EXPENDABLE INCOME

adidasforum

This is a few years old and was written for my friend Frank back in the Boylston Trading days to accompany the release of their excellent all-suede Forum Hi makeups. Looking at it now, I’m not 100% sure on details of the Forum Mid’s genesis, but I kind of like this. I see people talking about shoe prices in 2014 and shoes breaking $100 in the mid 1980s was far more shocking. Hustler-endorsed shoes are the best kind of shoes and I think that the Forum never had the marketing stories applied to it that it deserved. Plus I’m bored of seeing the same stuff about the same set of shoes written by idiots. I don’t buy this stuff about there being a “shoe culture” — it’s either kids who wore TOMS until 2011 getting excited about the same five silhouettes or elderly trainspotters moaning about shoe shapes. Both groups irritate me.

Deluged as we are with previews, retrospectives, forced heritage and the misguided notion that age alone confers classic status on a sneaker design, it’s worth singling out an example of perfect design that’s occasionally overlooked. adidas’ Forum Hi design hasn’t been forgotten in any way — in fact, the Forum had a low key anniversary celebration for its 25th year in 2008, resulting in the flawless Harput’s Forum Mid homage to the iconic Americana. But the high version of the shoe is the most definitive variation. At its best, the collaboration isn’t some cash-in blog filler. Instead it’s a love letter to everything a shoe and its related sub-cultures represent. We’ve been surrounded by reissues for so long that we’ve started to take adidas’ basketball legacy for granted, but it’s time that a few stories were told again.

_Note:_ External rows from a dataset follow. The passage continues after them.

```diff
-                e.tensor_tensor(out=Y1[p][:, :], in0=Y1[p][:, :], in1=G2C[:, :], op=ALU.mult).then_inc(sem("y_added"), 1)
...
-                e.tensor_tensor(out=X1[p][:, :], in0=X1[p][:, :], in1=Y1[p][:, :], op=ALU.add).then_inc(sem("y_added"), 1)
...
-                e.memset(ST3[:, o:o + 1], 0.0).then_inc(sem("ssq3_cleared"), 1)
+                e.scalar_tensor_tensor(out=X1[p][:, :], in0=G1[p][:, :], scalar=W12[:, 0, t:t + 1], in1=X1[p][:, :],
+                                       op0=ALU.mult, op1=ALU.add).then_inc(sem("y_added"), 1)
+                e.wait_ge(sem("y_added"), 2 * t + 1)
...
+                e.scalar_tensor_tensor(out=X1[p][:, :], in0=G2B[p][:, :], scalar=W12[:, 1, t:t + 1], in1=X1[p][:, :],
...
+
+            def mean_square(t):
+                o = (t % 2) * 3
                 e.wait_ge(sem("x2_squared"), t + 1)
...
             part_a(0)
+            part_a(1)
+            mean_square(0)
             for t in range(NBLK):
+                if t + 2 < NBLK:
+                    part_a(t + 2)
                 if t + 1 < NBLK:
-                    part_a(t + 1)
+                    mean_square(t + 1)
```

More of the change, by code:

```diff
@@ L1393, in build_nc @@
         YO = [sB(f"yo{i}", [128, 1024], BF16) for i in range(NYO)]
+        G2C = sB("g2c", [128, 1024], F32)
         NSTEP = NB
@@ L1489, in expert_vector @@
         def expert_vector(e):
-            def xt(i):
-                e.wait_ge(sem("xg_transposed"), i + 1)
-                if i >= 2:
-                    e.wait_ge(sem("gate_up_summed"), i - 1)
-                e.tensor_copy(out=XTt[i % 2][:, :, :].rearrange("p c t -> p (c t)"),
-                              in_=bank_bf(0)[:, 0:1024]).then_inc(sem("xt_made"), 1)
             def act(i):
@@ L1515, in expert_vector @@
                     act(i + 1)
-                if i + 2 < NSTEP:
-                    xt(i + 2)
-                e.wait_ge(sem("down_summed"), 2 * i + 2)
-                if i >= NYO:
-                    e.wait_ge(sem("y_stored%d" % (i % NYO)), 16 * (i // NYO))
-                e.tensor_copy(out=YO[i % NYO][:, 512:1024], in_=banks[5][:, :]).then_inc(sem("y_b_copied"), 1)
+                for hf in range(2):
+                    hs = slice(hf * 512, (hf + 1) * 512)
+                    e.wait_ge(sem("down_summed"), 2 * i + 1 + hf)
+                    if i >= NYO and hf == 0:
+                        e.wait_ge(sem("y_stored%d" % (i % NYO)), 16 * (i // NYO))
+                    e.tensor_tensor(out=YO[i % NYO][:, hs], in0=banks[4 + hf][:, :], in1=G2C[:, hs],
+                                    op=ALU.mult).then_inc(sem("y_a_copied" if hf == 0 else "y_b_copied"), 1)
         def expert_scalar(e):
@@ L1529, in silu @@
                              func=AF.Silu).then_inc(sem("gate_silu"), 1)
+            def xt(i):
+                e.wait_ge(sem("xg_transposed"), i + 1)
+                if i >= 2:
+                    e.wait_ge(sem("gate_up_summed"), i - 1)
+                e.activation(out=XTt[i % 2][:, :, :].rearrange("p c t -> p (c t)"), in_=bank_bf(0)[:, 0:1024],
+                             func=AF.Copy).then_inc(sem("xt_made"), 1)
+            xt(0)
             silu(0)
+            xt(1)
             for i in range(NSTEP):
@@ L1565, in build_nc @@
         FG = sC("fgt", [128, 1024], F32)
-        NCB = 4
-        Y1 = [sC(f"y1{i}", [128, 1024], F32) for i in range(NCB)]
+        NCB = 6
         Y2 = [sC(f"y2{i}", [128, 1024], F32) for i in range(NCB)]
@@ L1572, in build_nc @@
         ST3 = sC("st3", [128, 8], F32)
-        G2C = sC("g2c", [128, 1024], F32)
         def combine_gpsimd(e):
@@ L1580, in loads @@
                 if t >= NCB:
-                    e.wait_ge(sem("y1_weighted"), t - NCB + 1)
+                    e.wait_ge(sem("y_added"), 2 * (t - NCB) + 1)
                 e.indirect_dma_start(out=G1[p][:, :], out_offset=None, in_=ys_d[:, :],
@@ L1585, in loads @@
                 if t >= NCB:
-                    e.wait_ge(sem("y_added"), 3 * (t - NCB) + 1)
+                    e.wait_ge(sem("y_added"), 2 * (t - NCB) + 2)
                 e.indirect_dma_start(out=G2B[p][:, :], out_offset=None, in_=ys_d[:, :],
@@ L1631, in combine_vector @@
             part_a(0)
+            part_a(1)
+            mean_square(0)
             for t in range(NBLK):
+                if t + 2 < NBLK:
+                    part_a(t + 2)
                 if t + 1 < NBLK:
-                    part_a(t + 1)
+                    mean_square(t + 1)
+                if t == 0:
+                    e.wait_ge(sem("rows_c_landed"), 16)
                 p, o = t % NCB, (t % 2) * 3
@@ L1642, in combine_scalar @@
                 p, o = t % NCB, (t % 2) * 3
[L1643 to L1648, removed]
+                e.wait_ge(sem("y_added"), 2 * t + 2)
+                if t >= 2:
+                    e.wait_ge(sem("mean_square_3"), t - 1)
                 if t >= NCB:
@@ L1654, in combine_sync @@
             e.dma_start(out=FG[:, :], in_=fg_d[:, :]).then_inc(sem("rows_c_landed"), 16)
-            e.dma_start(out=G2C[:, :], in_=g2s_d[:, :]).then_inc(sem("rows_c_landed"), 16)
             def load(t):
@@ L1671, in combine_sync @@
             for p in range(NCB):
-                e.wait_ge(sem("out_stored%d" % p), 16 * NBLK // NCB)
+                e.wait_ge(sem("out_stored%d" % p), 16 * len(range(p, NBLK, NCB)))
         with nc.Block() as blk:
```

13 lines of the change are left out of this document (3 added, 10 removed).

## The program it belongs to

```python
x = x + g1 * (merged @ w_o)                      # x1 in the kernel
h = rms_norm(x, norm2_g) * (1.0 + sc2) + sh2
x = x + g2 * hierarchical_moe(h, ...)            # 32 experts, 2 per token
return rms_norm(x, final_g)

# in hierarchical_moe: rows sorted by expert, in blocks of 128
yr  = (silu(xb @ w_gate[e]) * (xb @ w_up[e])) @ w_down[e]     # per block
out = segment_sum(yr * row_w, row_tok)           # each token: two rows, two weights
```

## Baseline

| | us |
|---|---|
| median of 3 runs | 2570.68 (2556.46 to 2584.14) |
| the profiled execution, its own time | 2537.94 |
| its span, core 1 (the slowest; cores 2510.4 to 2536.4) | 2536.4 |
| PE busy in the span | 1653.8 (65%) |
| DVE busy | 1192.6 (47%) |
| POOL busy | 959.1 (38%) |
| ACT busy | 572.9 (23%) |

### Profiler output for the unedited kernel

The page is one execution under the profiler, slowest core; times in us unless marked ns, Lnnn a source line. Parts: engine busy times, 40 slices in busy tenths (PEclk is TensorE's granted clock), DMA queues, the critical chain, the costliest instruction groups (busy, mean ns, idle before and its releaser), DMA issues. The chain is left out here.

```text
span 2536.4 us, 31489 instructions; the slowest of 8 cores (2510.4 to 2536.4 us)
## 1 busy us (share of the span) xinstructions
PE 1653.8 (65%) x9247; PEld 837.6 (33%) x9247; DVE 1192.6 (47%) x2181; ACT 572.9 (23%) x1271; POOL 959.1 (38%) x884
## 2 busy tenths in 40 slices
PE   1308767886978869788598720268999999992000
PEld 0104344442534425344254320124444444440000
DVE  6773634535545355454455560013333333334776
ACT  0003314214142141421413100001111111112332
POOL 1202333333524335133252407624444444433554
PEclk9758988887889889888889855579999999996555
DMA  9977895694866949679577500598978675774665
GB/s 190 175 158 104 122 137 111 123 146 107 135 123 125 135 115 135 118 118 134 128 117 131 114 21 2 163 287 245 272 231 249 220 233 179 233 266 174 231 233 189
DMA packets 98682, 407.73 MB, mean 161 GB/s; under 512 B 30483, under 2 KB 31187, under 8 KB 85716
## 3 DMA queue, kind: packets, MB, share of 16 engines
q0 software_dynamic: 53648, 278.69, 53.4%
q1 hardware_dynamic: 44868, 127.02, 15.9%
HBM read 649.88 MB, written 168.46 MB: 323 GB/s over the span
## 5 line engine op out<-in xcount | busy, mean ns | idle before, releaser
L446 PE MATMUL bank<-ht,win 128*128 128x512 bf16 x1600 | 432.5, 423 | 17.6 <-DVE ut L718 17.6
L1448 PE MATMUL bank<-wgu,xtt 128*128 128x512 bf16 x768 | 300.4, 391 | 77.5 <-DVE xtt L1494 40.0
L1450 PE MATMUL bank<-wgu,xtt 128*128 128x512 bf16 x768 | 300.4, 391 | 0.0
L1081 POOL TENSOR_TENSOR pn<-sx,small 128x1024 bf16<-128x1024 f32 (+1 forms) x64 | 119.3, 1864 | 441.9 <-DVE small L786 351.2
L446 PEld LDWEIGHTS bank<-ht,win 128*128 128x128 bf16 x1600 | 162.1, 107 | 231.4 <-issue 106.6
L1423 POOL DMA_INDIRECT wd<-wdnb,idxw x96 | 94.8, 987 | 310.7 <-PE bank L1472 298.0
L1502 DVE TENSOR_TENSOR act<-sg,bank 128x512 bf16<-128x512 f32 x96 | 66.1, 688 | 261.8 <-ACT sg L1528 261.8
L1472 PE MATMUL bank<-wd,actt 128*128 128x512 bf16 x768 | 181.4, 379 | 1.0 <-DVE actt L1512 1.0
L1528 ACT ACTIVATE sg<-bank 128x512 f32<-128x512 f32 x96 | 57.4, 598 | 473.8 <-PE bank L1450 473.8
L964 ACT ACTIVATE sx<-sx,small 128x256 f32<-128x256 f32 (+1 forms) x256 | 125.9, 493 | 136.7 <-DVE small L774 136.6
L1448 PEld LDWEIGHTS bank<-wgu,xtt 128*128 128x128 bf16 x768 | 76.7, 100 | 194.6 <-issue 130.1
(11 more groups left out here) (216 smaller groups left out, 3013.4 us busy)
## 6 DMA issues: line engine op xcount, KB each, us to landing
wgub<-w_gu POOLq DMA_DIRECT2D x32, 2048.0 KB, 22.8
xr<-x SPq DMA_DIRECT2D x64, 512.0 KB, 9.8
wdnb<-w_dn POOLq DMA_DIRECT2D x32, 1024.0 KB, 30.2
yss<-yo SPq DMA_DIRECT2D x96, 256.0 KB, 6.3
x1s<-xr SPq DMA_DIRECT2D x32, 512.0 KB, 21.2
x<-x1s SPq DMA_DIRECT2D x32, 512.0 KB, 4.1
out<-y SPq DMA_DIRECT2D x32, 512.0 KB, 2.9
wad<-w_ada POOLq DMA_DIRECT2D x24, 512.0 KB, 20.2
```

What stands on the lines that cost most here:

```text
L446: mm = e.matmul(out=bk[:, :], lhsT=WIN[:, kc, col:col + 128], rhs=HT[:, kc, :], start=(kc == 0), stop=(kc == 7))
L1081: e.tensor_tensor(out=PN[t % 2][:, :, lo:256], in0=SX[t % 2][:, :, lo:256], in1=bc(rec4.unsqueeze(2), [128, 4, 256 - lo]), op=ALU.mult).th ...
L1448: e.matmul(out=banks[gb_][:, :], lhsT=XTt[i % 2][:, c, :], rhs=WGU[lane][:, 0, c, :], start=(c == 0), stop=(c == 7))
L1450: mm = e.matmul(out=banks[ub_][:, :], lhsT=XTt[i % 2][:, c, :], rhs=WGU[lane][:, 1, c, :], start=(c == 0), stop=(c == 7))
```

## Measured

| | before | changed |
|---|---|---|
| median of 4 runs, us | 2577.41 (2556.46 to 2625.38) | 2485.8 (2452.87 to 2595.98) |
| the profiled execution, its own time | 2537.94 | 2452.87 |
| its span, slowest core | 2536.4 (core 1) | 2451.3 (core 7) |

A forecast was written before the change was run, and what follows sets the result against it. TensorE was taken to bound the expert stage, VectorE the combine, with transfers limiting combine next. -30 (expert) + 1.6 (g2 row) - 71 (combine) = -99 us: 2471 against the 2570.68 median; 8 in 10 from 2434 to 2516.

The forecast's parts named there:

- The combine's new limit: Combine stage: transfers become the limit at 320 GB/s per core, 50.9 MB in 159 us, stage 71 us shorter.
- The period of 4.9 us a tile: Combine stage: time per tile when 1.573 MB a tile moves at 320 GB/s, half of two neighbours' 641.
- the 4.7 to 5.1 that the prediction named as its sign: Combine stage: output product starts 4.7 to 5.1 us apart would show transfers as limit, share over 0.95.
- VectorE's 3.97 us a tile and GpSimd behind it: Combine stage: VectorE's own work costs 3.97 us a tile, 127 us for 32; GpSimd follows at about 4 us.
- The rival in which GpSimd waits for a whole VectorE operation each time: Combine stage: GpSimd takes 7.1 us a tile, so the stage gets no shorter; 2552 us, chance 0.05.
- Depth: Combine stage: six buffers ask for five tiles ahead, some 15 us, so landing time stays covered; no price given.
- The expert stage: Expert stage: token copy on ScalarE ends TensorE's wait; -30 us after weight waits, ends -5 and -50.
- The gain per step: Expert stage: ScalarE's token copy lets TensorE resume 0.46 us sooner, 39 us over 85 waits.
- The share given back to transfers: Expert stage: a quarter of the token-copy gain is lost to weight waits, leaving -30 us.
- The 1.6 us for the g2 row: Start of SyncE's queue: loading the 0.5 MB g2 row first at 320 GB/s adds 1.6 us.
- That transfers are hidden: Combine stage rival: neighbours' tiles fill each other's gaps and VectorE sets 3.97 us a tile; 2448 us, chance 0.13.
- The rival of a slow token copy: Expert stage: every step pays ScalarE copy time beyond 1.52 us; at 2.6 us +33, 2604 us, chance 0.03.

Beyond adidas’ Superstar, the seeds of the Forum were sown at the dawn of the 1970s with the Americana and at the decade’s close with the wildly expensive Top 10 silhouette (which proportionally, would match the Forum’s price tag), that ushered in the dawn of the disc outsoles, as tested by Doug Collins, Kevin Grevey, Marques Johnson, Adrian Dantley, Bob Lanier, Bobby Jones, Sidney Wicks, Billy Knight, Mitch Kupchak and Kermit Washington. The Kareem Abdul-Jabbar half-shelled designs and more obscure variants for the likes of Studio 54 tumble victim David Thompson reinforced that commitment to the ABA and NBA, with the materials and innovations — from the outsoles to the use of relevant reinforcement — leading the way above other companies of the time. PUMA produced some gems, and Nike’s commitment to running seemed to supersede their court offerings that decade, with the classic Blazer looking like a stripped-down Americana in the silhouette stakes. Entering the 1980s, the stakes were raised with some significant releases — the Air Force 1 and Legend from Nike made noise as Air debuted as a perfect vessel to play middleman between human and hardwood.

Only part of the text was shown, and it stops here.